2020 Environment and Society Fellows
Emily Cooksey (she/her) is PhD student in Environmental Health Science in the Mel and Enid Zuckerman School of Public Health. Her doctoral dissertation is focused on presence, persistence, and human health risk associated with pathogenic Vibrio from oysters harvested in Southern California through a collaboration with Southern California Coastal Water Research Project (SCCWRP). The primary focus of her research is to expand scientific knowledge of the interactions between shellfish, microbial water quality, environmental factors, and public health. As an Environment and Society Fellow, Emily will identify implications for human health by coupling oyster research in Southern Californian estuaries and in simulated marine environments with QMRA. Her laboratory findings will influence her QMRA model and assess regulatory standards. The collaboration between the University of Arizona and SCCWRP provides a platform for groundbreaking Vibrio research on the West Coast and the ability to influence current oyster harvesting policy in Southern California. Emily will use her research to evaluate existing policy to reduce human health risk from exposure to pathogenic Vibrio.
JoRee LaFrance (she/her) is a PhD student in the Department of Environmental Science. She comes from the Crow Reservation located in southeastern Montana and is Apsáalooke (Crow). Her Apsáalooke name is Iichiinmaaáatchilash – Fortunate with Horses and she comes from the Greasy Mouth clan and is a child of Ties in the Bundle clan. She uses the intersection of her background in earth sciences and Native American studies to focus on water quality issues on her reservation. JoRee’s PhD research aims to understand the contaminant behavior in the Indigenous Food, Energy, Water Security and Sovereignty (Indige-FEWSS) nexus in the Little Bighorn River watershed. More specifically, she will address the contaminant concentration-discharge relationship in the river to further determine any implications and to characterize exposure routes unique to Apsáalooke people. As a CLIMAS fellow, she plans to produce a short documentary about surface water sampling and will collaborate with artists to create the hydrologic cycle from an Apsáalooke perspective.

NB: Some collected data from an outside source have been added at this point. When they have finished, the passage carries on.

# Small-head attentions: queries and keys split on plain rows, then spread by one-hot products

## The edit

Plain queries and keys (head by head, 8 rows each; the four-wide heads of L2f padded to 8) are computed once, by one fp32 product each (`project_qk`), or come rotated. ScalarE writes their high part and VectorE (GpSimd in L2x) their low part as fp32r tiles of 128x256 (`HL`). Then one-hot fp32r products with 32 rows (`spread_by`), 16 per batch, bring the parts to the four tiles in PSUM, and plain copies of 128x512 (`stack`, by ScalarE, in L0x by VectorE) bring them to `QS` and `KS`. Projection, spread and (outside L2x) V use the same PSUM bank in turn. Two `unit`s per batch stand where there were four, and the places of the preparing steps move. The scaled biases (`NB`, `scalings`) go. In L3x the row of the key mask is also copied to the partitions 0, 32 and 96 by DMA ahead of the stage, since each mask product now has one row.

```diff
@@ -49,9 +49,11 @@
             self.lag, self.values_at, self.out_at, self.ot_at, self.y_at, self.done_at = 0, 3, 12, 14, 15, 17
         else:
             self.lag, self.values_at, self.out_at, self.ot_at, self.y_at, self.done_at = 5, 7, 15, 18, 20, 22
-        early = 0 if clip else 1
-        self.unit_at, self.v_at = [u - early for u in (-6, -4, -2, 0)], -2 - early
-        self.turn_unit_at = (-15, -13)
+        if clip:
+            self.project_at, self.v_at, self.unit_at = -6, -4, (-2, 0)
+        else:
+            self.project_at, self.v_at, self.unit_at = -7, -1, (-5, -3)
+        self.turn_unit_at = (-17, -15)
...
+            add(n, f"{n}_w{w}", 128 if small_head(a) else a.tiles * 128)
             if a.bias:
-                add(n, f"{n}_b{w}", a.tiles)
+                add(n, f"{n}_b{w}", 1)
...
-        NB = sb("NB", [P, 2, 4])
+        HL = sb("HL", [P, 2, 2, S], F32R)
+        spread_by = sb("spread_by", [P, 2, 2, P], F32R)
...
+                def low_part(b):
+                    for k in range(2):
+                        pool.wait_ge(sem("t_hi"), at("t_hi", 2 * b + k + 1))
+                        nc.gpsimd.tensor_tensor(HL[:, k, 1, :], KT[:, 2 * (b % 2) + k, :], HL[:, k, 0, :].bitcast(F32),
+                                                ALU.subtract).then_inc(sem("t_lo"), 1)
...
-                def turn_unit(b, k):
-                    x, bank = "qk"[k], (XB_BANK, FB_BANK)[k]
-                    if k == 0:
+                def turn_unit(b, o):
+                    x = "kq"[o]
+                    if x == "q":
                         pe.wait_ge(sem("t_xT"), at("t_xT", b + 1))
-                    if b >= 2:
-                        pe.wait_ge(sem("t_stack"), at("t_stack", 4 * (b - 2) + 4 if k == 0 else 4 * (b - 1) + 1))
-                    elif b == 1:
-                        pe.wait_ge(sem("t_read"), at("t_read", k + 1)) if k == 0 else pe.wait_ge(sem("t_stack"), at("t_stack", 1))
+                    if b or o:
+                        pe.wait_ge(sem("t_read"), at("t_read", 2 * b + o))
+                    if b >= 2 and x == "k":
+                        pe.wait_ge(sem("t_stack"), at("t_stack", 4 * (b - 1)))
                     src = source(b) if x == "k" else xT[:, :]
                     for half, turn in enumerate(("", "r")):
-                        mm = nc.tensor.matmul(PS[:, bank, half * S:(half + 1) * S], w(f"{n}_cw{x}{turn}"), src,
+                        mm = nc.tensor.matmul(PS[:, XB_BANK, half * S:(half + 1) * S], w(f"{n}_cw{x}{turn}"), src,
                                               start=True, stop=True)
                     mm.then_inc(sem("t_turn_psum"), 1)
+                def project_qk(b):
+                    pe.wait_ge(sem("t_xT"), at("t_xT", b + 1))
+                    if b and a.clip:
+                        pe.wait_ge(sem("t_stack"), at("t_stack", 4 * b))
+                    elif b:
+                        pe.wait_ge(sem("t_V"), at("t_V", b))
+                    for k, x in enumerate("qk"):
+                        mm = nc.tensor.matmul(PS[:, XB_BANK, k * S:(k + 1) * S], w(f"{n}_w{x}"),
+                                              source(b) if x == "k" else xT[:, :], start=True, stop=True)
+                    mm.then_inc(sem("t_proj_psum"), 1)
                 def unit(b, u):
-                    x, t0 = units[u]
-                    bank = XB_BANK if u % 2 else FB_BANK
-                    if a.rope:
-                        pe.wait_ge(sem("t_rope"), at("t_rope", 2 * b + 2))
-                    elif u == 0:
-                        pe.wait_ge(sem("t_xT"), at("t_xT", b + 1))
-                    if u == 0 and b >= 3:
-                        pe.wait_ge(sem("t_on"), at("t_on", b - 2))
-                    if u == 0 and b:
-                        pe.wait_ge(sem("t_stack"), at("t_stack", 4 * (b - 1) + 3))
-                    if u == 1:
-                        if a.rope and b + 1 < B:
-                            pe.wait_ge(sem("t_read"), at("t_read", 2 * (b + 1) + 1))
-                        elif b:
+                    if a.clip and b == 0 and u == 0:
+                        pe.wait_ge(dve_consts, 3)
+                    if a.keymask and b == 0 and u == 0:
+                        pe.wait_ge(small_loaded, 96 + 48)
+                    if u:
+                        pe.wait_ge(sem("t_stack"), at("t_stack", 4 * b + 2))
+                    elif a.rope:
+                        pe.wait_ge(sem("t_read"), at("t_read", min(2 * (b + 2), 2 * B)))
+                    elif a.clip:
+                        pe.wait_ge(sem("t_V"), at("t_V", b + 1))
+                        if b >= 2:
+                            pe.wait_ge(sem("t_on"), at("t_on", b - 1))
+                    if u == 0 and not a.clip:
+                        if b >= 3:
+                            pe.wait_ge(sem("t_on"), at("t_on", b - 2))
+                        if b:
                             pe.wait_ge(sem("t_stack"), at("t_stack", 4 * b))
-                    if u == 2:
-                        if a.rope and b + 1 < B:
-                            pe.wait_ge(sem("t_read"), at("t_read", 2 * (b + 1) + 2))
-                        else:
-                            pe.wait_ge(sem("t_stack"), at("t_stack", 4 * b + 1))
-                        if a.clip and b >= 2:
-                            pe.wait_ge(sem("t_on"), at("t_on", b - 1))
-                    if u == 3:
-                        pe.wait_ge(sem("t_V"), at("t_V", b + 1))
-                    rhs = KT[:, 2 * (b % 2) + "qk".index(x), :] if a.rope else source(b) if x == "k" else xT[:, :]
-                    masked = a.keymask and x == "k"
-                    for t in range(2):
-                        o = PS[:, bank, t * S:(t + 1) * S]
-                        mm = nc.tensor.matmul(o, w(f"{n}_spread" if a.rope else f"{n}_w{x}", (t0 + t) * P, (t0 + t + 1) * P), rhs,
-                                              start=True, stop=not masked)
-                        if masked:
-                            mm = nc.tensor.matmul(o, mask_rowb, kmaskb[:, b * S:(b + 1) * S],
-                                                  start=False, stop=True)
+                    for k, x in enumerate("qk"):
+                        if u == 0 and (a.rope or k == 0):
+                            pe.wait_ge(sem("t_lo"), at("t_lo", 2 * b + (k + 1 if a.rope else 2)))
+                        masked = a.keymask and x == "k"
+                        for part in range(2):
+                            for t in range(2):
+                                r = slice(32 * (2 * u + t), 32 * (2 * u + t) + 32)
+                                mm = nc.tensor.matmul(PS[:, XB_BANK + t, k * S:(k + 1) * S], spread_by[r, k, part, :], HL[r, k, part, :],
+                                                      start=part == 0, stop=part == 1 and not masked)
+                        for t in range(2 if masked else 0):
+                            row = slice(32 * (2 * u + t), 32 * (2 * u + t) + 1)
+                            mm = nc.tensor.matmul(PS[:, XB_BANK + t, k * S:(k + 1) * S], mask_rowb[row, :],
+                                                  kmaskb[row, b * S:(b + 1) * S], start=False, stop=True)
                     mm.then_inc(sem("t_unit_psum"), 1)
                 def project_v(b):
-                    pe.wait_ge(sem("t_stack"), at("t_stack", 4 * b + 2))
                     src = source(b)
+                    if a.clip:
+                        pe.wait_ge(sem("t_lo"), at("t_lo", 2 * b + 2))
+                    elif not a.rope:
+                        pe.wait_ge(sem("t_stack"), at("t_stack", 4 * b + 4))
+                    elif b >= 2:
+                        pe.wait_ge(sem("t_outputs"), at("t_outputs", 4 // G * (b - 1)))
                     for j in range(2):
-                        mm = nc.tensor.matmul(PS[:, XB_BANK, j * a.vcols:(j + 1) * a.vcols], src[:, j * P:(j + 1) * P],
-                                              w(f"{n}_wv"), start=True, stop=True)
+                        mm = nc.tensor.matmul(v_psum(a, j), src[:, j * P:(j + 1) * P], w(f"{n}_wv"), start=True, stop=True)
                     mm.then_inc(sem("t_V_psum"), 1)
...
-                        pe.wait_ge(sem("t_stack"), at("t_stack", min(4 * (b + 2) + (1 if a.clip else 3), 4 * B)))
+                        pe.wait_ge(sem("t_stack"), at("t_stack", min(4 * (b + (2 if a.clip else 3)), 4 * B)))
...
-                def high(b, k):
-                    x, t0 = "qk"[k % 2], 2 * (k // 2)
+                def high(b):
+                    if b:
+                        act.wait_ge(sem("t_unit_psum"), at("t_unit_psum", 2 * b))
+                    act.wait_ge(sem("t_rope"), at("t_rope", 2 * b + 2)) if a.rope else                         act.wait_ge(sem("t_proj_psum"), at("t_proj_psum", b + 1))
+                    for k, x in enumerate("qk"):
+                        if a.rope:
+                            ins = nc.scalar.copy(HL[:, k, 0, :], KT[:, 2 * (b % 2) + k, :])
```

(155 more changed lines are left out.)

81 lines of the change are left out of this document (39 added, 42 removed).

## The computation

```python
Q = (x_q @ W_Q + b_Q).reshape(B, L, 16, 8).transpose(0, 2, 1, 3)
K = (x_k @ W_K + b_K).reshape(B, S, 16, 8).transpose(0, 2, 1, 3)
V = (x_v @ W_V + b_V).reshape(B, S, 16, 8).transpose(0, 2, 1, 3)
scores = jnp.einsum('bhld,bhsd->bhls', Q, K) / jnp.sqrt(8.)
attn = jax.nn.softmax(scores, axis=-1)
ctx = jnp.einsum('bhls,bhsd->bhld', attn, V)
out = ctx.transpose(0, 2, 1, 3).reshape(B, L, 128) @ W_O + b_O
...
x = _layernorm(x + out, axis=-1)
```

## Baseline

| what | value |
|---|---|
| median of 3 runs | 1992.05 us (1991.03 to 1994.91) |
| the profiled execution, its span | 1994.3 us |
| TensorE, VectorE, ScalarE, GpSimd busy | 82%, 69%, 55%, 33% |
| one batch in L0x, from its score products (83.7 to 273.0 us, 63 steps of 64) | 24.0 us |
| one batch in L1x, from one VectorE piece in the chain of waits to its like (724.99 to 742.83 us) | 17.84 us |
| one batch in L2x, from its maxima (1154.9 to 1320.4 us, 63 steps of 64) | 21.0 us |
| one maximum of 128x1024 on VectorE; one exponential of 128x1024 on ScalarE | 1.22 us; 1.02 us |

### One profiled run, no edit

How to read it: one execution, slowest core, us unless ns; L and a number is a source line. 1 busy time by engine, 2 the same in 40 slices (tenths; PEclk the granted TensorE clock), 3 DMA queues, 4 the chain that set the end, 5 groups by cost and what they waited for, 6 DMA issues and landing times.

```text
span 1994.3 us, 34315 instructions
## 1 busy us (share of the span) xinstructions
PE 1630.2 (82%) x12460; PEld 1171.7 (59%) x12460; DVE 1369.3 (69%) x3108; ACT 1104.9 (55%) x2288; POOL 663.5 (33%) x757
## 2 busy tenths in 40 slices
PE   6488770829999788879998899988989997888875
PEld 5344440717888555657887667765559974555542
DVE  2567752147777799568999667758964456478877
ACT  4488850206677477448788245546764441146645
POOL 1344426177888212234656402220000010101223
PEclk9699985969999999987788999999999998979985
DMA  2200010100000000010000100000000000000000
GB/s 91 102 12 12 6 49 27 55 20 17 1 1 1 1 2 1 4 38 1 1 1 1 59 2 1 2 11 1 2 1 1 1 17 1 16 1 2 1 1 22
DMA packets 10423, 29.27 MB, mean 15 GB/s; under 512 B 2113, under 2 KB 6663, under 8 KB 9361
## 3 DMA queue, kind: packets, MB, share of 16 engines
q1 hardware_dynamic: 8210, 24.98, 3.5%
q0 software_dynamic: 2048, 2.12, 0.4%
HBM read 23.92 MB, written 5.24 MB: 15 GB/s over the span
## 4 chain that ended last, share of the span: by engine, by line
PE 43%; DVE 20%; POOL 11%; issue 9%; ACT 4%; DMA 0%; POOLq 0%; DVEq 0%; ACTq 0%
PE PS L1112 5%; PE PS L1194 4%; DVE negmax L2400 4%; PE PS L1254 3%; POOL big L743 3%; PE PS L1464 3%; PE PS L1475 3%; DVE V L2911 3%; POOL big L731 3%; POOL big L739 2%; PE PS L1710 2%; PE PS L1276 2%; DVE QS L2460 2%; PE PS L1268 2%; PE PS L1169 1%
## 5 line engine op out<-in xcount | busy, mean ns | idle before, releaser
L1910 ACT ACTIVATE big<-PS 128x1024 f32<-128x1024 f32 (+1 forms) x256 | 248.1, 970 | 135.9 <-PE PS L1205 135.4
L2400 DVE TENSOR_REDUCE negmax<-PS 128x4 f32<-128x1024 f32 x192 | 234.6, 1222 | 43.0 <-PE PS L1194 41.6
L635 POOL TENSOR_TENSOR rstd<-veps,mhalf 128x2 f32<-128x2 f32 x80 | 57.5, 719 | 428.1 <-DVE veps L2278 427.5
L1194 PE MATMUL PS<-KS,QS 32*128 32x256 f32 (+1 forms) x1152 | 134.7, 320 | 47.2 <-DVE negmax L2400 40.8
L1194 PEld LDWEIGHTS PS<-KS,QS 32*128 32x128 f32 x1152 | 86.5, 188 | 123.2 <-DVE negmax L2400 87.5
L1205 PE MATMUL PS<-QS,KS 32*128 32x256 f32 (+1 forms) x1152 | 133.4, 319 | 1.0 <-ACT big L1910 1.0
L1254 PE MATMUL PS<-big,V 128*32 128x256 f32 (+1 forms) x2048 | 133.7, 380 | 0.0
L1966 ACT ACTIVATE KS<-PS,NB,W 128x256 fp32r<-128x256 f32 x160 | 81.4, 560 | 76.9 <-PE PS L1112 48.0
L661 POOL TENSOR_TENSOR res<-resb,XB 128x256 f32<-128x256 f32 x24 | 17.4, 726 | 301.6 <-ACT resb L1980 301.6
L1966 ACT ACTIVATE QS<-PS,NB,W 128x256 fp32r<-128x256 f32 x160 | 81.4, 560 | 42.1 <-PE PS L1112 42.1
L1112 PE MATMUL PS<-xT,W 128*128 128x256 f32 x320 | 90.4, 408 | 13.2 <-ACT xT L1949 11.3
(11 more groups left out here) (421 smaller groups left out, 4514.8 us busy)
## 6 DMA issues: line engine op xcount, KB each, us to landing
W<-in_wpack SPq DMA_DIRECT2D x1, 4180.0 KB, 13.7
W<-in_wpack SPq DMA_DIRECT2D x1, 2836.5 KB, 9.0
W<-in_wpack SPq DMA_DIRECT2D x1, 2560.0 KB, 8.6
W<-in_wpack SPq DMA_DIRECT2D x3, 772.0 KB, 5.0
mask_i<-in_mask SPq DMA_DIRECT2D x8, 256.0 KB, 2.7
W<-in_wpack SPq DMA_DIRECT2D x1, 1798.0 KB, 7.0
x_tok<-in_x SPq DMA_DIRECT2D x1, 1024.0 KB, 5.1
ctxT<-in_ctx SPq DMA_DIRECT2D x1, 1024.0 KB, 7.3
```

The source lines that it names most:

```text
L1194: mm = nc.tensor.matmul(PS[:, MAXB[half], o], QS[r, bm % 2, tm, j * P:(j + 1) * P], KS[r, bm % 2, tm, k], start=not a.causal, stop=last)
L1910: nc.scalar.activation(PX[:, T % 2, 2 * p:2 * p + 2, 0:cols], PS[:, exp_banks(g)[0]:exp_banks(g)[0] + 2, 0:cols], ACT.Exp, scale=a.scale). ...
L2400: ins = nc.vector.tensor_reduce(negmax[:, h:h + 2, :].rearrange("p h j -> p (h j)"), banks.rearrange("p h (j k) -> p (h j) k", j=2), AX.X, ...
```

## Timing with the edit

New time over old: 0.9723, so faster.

Kunal Palawat (they/them) is pursuing a masters in soil and water science at the University of Arizona Department of Environmental Science. They have a background in soil/water science and community organizing from their time living in Vermont and are excited to blend their passions together in Arizona. Kunal’s research focuses on public participation in science, environmental pollution, and ecological modeling through the community rainwater harvesting study called Project Harvest. They are also passionate challenging the oppressive norms of western science through the democratization of science, supporting queer, trans, and two-spirit BIPOC (Black, Indigenous, and People of Color) students, mentorship, and climate activism. Their project with CLIMAS involves creating a climate change and contamination informed community cookbook. The Arizonan communities participating in the process are the members of Project Harvest in four towns (Dewey, Globe, Hayden, Tucson) and the Mission Garden in Tucson. The cookbook will have recipes developed by community members and Kunal in addition to photographs and historical narratives of each dish.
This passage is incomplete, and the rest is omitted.